Boulder - Black Hills - Keystone - Blue Mounds - Winona - Nappanee - Gambier (and some stops in between)
To make up for my absence, though, expect a Massive Artsy Post (MAP*) on my travels when I get back. I’ve got my travel sketchbook packed, my watercolors condensed into a travel kit, my camera is charged, and I’m prepared to spend some quality time with a scanner when I get back.
Road trips always make me feel excited and uncomfortable at the same time: I don’t want to be one of those tourists that takes advantage of a rural place and then just heads back to my cushy privileged “regular” life. But in this case, I’m taking a friend back to school– legitimate reason, right? –and the Dakotas are calling to me way more than that long drive across Kansas.

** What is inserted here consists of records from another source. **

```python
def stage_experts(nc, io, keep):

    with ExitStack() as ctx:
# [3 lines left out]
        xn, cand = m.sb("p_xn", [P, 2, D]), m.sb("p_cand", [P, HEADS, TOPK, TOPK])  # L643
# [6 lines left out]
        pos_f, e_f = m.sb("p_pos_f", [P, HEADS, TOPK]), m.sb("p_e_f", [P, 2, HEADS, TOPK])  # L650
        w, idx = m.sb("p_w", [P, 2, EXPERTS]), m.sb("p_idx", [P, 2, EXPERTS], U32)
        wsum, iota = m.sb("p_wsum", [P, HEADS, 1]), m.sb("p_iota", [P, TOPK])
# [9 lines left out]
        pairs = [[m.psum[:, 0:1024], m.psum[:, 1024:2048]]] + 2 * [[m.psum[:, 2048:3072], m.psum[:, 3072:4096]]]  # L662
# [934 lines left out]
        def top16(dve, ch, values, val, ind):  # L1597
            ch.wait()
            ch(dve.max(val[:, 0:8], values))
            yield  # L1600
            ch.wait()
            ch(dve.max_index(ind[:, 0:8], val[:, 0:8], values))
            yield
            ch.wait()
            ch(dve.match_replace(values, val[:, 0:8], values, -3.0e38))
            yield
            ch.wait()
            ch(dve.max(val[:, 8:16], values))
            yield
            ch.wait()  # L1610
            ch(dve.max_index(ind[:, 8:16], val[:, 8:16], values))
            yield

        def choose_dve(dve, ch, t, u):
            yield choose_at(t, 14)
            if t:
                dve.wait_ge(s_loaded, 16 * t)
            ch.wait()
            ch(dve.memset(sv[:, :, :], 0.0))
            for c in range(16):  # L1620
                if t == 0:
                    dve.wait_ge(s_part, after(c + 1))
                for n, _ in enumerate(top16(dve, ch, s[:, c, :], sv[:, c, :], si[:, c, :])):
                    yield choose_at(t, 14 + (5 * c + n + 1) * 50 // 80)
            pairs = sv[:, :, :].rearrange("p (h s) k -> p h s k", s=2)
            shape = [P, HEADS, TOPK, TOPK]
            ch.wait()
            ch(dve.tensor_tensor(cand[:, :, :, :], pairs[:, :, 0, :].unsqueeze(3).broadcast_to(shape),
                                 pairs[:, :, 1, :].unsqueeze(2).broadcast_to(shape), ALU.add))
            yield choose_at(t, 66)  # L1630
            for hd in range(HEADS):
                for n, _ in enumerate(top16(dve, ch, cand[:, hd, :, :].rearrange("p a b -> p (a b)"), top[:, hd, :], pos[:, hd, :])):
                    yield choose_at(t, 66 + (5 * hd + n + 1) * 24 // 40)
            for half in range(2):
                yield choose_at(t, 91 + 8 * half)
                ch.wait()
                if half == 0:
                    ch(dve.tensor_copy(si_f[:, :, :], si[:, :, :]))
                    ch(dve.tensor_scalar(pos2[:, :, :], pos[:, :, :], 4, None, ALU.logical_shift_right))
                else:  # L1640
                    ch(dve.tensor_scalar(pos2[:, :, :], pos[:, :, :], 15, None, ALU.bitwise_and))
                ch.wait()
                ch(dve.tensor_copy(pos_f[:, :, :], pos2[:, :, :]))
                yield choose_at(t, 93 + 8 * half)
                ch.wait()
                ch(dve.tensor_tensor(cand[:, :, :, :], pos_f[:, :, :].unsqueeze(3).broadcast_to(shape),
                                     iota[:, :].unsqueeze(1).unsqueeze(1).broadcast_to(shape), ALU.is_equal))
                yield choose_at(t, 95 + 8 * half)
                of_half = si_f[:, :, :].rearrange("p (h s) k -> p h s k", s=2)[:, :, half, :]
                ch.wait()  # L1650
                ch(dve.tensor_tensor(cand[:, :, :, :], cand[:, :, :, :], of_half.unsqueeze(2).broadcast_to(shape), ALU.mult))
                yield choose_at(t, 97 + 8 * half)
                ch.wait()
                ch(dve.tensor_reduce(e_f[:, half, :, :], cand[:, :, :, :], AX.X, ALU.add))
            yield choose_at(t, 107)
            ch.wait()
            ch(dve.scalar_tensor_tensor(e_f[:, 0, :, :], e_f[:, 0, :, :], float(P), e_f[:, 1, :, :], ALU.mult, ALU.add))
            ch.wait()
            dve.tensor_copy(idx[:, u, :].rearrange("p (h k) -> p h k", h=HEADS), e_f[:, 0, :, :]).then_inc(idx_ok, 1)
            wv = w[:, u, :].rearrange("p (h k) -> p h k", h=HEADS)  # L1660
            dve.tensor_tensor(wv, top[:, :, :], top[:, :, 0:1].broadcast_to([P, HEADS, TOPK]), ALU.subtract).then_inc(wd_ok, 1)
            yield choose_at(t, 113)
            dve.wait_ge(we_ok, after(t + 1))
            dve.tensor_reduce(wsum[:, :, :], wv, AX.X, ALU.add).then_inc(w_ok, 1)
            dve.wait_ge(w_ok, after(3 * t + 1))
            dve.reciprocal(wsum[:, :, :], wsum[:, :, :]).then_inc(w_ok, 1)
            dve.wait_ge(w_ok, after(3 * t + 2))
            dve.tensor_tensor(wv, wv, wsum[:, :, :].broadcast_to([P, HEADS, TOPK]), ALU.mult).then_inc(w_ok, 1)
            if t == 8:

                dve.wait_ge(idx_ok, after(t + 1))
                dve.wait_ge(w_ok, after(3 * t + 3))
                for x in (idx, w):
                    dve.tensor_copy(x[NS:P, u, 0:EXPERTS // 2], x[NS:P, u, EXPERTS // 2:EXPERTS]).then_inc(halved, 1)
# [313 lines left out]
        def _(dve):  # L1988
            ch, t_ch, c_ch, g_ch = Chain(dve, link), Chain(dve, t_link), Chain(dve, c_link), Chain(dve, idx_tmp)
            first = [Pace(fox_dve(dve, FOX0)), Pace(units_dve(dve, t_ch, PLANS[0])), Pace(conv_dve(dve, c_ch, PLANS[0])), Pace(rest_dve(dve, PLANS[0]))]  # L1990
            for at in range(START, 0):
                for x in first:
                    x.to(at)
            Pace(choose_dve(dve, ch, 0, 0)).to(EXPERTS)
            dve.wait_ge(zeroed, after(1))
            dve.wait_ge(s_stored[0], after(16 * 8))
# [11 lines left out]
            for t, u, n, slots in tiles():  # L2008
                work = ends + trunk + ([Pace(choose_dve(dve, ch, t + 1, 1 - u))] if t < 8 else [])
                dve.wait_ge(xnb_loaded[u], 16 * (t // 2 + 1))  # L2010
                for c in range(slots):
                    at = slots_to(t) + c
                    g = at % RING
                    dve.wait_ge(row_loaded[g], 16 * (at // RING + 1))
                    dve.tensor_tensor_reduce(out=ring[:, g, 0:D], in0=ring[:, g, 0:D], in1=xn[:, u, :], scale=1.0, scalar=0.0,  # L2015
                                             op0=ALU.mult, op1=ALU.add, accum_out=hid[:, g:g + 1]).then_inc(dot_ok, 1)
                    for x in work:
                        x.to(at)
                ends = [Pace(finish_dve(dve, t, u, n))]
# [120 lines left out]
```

Rurality (that is: roots, heritage, history, physicality, wisdom…) is functionally incompatible with Jack Kerouac. There are no roots “on the road.” That’s why trickster figures– the unpredictable Coyote and Ravin of myths and folk tales –appear in varied settings in different stories. Trickster figures are without a home (or at least, any stable or consistent home). They lack roots, and so it’s ironic that they have been consistently present in the indigenous folk tales of cultures for millenia.
Trickster has smarts, but no wisdom. (That’s why they say one has “street smarts,” but wisdom seems to be something more associated with rural values). And thus stealing, deception and trickery all reside at the crossroads. They characterize the traveling life.
Yet “on the road” is also where adventure, flexibility, and possibility come into play. And those things are necessary too. Justso long as one’s sense of Play doesn’t overwhelm one’s sense of Place.
Until the 26th, then!
*ha!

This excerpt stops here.